Open-Access: This article is an open-access article that was selected by an in-house editor and fully peer-reviewed by external reviewers. It is distributed in accordance with the Creative Commons Attribution NonCommercial (CC BY-NC 4.0) license, which permits others to distribute, remix, adapt, build upon this work non-commercially, and license their derivative works on different terms, provided the original work is properly cited and the use is non-commercial. See: https://creativecommons.org/Licenses/by-nc/4.0/
Corresponding author: Abdulqadir J Nashwan, MSc, Research Scientist, Department of Nursing, Hamad Medical Corporation, Rayyan Road, Doha 3050, Qatar. anashwan@hamad.qa
Received: February 26, 2024 Revised: April 4, 2024 Accepted: April 18, 2024 Published online: June 16, 2024 Processing time: 98 Days and 22.4 Hours
Abstract
Artificial intelligence (AI), particularly machine learning (ML) and deep learning (DL) techniques, such as convolutional neural networks (CNNs), have emerged as transformative technologies with vast potential in healthcare. Body iron load is usually assessed using slightly invasive blood tests (serum ferritin, serum iron, and serum transferrin). Serum ferritin is widely used to assess body iron and drive medical management; however, it is an acute phase reactant protein offering wrong interpretation in the setting of inflammation and distressed patients. Magnetic resonance imaging is a non-invasive technique that can be used to assess liver iron. The ML and DL algorithms can be used to enhance the detection of minor changes. However, a lack of open-access datasets may delay the advancement of medical research in this field. In this letter, we highlight the importance of standardized datasets for advancing AI and CNNs in medical imaging. Despite the current limitations, embracing AI and CNNs holds promise in revolutionizing disease diagnosis and treatment.

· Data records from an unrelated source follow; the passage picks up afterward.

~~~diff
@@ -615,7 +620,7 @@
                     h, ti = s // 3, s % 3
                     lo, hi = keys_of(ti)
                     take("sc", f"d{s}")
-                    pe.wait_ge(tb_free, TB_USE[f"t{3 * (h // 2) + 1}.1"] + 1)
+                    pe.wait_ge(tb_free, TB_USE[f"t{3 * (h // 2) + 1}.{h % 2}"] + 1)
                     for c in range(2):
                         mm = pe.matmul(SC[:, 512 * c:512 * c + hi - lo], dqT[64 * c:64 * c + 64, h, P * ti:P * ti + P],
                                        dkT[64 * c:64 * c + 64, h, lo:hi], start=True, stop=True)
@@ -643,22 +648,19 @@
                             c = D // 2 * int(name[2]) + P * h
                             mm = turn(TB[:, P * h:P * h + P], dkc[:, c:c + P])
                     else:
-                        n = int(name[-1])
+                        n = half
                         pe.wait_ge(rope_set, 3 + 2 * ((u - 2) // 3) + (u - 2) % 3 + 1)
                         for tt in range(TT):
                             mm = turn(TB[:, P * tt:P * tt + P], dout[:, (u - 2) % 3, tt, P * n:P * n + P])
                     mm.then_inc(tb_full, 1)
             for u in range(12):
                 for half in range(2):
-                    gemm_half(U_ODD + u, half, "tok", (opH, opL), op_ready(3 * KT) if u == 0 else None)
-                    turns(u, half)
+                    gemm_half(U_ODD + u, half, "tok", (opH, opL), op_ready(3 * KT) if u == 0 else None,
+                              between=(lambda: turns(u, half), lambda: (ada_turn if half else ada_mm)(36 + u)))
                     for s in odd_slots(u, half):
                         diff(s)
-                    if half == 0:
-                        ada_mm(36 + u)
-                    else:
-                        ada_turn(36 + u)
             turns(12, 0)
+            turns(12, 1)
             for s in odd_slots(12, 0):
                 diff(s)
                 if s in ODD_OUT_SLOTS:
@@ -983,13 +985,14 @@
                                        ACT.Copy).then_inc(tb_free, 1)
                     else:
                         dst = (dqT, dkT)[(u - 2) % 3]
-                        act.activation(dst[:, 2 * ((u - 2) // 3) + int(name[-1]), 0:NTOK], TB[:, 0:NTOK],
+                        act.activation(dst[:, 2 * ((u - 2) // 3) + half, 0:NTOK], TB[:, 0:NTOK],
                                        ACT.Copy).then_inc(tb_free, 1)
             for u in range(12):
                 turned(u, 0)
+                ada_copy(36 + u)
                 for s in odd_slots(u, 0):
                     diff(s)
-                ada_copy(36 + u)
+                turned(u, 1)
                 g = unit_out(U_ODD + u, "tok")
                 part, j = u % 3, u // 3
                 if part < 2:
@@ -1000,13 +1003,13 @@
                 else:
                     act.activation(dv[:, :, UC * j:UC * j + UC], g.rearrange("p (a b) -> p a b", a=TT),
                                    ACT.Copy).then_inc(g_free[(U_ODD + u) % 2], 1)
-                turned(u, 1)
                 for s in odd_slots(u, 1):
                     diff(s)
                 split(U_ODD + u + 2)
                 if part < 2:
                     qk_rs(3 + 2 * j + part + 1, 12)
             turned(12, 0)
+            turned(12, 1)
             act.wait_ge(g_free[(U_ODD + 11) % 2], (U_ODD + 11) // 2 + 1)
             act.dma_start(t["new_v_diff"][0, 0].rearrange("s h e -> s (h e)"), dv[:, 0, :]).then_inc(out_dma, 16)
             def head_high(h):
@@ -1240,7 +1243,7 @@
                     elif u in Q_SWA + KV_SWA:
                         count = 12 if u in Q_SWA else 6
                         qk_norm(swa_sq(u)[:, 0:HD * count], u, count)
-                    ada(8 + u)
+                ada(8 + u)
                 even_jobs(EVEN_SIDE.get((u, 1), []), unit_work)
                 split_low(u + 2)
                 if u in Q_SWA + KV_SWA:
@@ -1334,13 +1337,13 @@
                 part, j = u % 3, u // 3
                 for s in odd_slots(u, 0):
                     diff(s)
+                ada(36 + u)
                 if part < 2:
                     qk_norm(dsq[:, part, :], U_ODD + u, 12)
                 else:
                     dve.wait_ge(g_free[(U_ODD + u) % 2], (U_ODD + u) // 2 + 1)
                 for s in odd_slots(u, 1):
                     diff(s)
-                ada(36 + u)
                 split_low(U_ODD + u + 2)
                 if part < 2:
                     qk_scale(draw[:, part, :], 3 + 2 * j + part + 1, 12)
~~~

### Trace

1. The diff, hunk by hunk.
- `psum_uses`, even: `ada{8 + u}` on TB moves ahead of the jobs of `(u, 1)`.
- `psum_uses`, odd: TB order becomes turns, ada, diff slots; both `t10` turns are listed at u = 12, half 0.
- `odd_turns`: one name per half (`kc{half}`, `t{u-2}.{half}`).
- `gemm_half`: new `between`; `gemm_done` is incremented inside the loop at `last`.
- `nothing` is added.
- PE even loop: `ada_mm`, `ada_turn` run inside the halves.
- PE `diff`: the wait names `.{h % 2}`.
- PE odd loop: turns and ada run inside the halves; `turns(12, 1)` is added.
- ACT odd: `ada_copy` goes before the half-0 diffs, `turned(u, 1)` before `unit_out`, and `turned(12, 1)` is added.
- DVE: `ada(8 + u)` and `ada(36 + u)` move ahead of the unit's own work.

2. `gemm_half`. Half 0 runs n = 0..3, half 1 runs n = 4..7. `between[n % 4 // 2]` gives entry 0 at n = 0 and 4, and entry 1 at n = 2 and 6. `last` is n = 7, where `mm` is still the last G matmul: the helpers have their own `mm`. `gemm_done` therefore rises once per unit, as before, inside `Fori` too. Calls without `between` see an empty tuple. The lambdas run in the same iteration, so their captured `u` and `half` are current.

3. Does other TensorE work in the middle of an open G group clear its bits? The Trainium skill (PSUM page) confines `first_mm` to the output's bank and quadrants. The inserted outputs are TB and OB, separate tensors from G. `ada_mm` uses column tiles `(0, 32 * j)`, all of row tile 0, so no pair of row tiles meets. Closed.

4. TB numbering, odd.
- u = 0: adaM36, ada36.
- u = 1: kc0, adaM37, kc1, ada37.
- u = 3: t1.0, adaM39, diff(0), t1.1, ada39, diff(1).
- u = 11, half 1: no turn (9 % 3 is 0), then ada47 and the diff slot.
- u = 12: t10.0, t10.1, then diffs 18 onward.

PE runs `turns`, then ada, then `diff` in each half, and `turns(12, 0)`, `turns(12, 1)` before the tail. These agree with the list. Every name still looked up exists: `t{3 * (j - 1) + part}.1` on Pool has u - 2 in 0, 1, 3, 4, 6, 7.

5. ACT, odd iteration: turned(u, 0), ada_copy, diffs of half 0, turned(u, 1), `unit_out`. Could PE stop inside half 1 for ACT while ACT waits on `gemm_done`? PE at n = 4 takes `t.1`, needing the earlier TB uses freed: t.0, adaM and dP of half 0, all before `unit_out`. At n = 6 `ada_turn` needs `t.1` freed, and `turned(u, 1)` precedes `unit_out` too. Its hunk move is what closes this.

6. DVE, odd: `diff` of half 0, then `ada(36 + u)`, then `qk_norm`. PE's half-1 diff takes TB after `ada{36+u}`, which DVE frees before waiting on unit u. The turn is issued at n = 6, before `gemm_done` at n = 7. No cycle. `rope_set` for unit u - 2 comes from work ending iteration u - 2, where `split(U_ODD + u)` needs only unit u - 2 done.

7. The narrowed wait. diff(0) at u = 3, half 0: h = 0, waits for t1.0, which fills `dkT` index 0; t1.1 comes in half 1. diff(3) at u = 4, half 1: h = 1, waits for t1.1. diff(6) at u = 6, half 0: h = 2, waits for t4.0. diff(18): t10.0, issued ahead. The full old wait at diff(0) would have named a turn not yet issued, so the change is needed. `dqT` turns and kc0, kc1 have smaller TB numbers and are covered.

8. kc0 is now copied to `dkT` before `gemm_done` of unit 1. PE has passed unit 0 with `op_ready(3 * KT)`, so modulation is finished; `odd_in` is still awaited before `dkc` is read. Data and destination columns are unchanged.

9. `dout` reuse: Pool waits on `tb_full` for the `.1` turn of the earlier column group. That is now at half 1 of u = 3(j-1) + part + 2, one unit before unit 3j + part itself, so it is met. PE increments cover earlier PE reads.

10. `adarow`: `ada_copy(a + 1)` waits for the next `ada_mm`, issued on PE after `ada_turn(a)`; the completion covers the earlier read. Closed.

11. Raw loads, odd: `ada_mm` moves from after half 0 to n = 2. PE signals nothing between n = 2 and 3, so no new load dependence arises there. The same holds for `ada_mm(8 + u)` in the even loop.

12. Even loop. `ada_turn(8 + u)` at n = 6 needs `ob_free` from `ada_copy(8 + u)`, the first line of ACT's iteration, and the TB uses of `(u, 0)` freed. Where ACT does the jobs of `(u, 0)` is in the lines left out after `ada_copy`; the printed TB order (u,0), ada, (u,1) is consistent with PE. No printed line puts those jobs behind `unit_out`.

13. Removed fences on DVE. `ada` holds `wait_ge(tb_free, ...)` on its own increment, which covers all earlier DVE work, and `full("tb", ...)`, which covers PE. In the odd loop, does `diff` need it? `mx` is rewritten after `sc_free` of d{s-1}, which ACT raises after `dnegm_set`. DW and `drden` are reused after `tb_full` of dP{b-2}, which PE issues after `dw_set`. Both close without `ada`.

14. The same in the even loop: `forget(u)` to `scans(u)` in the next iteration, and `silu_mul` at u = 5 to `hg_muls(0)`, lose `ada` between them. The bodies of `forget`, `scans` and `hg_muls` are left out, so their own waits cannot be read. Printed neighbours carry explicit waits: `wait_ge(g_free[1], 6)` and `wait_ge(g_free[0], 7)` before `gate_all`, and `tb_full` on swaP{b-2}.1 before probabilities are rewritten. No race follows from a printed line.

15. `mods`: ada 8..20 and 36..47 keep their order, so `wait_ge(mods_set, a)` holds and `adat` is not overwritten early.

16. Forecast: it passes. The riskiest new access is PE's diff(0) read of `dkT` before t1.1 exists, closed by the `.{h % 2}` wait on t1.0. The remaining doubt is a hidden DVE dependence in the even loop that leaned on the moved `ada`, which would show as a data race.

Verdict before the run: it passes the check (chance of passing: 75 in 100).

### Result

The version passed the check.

Core Tip: This editorial emphasizes the revolutionary impact of artificial intelligence (AI), particularly machine learning and deep learning techniques like convolutional neural networks (CNNs), in healthcare. Highlighting the limitations of traditional, slightly invasive blood tests for assessing body iron load, it advocates for magnetic resonance imaging 's non-invasive advantages. The editorial underscores the critical role of AI and CNNs in improving disease diagnosis and treatment, especially through the precise detection of minor changes in liver iron levels. However, it points out the significant hurdle of lacking open-access datasets, which hampers medical research progress. The call for standardized datasets is a crucial step towards leveraging AI in medical imaging, promising to transform patient care and management.